10.3340/jkns.2011.49.6.355
- Author:
Sei Woong JEON
1
;
Jong Hun CHOI
;
Tae Won JANG
;
Seung Myung MOON
;
Hyung Sik HWANG
;
Je Hoon JEONG
Author Information
1. Department of Neurosurgery, College of Medicine, Hallym University, Seoul, Korea. neuri71@gmail.com
- Publication Type:Comparative Study ; Original Article
- Keywords:
Subdural hygroma;
Decompressive craniectomy;
Traumatic brain injury;
Risk factor;
Cerebrospinal fluid
- MeSH:
Arachnoid;
Brain Injuries;
Craniocerebral Trauma;
Decompressive Craniectomy;
Glasgow Outcome Scale;
Humans;
Hydrocephalus;
Membranes;
Retrospective Studies;
Risk Factors;
Subarachnoid Hemorrhage;
Subdural Effusion
- From:Journal of Korean Neurosurgical Society
2011;49(6):355-358
- CountryRepublic of Korea
- Language:English
-
Abstract:
OBJECTIVE: Subdural hygroma (SDG) is a complication occurring after head trauma that may occur secondary to decompressive craniectomy (DC). However, the mechanism underlying SDG formation is not fully understood. Also, the relationship between the operative technique of DC or the decompressive effect and the occurrence and pathophysiology of SDG has not been clarified. Purpose of this study was to investigate the risk factors of SDG after DC in our series. METHODS: From January 2004 to December 2008, DC was performed in 85 patients who suffered from traumatic brain injury. We retrospectively reviewed the clinical and radiological features. For comparative analysis, we divided the patients into 2 groups : one group with SDG after craniectomy (19 patients; 28.4% of the total sample), the other group without SDG (48 patients; 71.6%). The risk factors for developing SDG were then analyzed. RESULTS: The mean Glasgow Outcome Scale (GOS) scores at discharge of the groups with and without SDG were 2.8 and 3.1, respectively (p<0.0001). Analysis of radiological factors showed that a midline shift in excess of 5 mm on CT scans was present in 19 patients (100%) in the group with SDG and in 32 patients (66.7%) in the group without SDG (p<0.05). An accompanying subarachnoid hemorrhage (SAH) was seen in 17 patients (89.5%) in the group with SDG and in 29 patients (60.4%) in the group without SDG (p<0.05). Delayed hydrocephalus accompanied these findings in 10 patients (52.6%) in the group with SDG, versus 5 patients (10.4%) in the group without SDG (p<0.05).
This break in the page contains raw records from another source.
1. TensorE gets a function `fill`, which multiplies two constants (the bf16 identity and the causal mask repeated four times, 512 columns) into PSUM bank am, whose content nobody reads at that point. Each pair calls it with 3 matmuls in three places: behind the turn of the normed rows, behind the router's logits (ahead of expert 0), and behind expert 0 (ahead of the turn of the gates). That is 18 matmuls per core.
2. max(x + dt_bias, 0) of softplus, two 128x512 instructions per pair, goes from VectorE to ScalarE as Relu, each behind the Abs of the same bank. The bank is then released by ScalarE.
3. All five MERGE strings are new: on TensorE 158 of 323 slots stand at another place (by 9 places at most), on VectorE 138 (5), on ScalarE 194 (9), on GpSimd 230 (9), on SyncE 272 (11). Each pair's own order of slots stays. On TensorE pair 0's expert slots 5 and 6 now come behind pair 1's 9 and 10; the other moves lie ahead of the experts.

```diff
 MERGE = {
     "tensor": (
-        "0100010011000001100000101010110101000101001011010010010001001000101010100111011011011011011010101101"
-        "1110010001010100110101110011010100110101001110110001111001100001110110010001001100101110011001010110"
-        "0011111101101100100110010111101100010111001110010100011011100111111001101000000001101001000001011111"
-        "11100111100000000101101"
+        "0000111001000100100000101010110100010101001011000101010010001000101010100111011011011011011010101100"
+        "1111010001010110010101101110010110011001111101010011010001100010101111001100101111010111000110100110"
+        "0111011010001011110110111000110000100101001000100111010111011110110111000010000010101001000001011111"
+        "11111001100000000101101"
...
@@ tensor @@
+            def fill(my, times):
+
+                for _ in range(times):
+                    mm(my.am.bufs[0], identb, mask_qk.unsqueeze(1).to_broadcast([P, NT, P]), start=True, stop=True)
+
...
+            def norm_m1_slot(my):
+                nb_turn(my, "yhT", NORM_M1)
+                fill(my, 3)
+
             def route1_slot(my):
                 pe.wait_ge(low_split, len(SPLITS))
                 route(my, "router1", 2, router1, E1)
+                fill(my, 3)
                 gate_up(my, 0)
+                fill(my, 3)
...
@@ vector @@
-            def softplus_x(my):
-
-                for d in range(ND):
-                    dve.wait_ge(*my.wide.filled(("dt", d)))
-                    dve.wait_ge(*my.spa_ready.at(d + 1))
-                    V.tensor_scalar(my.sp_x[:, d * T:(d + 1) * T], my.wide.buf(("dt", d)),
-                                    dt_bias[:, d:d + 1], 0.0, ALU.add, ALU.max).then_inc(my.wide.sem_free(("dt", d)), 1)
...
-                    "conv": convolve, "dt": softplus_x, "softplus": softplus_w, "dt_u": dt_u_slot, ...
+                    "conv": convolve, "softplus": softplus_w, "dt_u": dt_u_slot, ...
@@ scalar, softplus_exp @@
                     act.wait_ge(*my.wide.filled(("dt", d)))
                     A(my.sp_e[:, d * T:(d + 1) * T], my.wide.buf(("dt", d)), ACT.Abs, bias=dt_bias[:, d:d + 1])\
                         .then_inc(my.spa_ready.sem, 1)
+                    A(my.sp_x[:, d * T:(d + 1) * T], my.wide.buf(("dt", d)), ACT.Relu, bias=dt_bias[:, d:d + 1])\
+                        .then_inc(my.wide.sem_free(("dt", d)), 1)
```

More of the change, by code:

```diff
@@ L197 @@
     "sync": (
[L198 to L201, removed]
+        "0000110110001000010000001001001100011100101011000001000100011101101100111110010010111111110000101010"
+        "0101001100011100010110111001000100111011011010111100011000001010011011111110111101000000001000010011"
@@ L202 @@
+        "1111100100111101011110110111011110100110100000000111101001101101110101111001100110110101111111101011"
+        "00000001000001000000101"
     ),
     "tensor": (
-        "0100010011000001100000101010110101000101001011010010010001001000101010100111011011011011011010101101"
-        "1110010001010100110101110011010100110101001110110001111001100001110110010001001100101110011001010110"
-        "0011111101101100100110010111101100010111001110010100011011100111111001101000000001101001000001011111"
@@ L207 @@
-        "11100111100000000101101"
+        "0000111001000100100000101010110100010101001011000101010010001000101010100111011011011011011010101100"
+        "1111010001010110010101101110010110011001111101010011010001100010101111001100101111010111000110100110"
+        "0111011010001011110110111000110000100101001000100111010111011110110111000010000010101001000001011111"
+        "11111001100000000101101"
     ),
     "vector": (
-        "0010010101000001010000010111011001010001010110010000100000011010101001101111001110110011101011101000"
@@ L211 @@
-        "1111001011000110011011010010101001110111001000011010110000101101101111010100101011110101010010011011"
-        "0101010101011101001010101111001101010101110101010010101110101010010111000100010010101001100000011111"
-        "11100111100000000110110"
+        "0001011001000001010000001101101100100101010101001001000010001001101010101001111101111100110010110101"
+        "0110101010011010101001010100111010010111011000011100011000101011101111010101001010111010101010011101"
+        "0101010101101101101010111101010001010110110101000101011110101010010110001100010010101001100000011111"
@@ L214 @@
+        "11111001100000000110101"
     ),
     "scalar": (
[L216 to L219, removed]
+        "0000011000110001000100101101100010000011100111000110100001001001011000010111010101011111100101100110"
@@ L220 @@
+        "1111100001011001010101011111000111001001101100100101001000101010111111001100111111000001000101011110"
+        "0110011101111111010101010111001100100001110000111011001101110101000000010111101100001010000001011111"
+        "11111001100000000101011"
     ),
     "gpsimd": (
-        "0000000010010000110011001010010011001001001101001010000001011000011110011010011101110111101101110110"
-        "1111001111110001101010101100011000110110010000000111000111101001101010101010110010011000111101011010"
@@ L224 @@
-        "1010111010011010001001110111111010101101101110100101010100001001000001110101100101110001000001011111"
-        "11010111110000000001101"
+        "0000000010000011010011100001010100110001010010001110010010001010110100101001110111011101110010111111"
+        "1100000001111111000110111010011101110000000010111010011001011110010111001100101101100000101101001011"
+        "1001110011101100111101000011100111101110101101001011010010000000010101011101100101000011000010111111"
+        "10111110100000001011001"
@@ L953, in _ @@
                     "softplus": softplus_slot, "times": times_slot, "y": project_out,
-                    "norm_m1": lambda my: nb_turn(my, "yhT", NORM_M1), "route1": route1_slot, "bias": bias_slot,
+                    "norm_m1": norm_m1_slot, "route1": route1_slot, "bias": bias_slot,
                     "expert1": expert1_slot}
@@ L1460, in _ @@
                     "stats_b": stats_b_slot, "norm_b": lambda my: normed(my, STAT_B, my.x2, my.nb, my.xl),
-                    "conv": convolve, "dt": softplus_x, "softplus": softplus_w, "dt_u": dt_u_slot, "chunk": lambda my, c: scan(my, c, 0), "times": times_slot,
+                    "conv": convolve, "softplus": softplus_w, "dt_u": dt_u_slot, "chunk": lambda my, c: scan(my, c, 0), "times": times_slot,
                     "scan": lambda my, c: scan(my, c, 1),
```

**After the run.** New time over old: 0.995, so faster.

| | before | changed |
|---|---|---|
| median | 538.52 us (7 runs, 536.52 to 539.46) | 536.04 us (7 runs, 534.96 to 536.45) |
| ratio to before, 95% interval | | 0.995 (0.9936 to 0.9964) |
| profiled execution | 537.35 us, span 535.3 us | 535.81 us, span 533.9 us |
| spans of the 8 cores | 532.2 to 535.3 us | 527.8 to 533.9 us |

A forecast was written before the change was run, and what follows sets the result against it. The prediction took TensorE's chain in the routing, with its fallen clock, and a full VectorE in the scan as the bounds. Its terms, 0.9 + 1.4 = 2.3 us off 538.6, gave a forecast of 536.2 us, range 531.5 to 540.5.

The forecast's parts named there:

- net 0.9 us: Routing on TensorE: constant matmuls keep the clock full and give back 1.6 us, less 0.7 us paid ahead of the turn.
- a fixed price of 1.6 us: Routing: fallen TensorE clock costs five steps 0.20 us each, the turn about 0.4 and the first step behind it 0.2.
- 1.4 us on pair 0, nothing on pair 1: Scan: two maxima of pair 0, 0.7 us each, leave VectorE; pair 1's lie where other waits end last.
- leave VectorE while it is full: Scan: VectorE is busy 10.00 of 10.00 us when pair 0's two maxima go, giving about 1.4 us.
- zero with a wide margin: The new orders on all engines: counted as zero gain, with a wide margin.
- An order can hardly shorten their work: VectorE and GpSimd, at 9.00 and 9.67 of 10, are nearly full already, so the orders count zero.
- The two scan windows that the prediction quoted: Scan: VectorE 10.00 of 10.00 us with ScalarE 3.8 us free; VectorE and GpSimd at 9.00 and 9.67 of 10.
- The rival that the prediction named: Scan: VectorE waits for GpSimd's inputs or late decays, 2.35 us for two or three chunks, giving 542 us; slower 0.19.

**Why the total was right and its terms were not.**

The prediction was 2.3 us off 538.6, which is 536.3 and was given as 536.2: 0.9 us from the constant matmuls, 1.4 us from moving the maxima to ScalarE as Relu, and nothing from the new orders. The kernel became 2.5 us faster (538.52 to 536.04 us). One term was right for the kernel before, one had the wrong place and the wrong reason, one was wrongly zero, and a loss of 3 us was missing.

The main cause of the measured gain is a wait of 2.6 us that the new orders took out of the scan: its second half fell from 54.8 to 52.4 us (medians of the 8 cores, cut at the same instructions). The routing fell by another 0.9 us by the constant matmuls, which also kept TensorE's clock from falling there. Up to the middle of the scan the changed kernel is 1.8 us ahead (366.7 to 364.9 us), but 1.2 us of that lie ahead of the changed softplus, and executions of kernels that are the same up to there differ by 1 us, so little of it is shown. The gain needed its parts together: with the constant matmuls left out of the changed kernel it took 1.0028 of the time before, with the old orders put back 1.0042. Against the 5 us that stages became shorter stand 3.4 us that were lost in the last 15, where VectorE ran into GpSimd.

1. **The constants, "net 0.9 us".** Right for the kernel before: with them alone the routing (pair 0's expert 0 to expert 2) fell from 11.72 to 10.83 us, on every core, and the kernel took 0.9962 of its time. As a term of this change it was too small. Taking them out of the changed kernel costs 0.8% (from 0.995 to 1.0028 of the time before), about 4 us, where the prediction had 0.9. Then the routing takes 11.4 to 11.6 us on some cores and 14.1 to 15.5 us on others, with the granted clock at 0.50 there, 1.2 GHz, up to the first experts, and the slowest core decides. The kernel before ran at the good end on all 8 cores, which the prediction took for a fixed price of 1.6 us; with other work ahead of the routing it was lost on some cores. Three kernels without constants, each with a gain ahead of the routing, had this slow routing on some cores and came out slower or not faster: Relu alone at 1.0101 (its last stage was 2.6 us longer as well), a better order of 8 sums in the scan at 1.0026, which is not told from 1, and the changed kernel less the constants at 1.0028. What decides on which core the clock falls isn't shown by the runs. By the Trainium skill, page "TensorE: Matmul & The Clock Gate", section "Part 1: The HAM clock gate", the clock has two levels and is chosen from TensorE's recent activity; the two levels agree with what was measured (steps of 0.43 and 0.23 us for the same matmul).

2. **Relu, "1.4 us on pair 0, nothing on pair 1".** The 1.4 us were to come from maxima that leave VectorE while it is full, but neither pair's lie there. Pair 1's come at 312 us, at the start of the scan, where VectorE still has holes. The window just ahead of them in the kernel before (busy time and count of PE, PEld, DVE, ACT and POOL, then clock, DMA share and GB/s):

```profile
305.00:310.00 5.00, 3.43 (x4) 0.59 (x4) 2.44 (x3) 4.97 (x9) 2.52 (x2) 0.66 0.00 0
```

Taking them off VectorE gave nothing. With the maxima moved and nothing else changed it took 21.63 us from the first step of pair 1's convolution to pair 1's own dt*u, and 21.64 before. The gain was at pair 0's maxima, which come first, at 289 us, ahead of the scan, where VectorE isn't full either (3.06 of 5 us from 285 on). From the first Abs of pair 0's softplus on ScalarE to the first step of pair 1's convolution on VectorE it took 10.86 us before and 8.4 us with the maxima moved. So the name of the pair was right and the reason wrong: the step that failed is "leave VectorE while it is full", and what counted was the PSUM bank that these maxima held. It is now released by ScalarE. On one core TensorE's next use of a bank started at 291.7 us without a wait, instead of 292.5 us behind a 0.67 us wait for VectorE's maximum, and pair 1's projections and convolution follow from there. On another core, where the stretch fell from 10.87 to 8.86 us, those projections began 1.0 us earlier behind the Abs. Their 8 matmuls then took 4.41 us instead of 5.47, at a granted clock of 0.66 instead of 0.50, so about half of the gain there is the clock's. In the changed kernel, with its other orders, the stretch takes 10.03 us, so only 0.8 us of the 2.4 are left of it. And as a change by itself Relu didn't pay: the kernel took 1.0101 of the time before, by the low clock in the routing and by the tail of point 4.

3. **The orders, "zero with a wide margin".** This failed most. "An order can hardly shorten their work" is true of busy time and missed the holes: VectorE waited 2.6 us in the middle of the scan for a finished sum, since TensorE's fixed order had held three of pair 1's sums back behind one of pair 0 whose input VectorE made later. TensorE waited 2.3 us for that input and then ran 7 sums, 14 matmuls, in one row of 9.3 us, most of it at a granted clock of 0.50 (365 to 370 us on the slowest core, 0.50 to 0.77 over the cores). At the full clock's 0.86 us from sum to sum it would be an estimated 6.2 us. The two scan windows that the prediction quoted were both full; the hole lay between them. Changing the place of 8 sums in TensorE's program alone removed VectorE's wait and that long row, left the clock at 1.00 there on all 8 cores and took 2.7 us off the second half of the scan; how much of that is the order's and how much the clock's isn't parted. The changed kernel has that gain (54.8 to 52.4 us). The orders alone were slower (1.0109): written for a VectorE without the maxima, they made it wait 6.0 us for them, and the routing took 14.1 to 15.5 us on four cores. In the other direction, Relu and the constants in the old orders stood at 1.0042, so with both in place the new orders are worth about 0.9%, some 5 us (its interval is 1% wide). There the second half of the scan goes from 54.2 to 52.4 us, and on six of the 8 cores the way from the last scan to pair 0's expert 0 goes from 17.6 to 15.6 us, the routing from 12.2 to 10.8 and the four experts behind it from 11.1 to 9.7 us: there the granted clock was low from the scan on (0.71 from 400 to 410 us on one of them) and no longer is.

On CT, compression of basal cisterns was observed in 14 members (73.7%) in the group with SDG and in 18 members of the group without SDG (37.5%) (p<0.007). Furthermore, tearing of the arachnoid membrane, as observed on CT, was more common in all patients in the group with SDG (100%) than in the group without SDG (31 patients; 64.6%) (p<0.05). CONCLUSION: GOS showed statistically significant difference in the clinical risk factors for SDG between the group with SDG and the group without SDG. Analysis of radiological factors indicated that a midline shifting exceeding 5 mm, SAH, delayed hydrocephalus, compression of basal cisterns, and tearing of the arachnoid membrane were significantly more common in patients with SDG.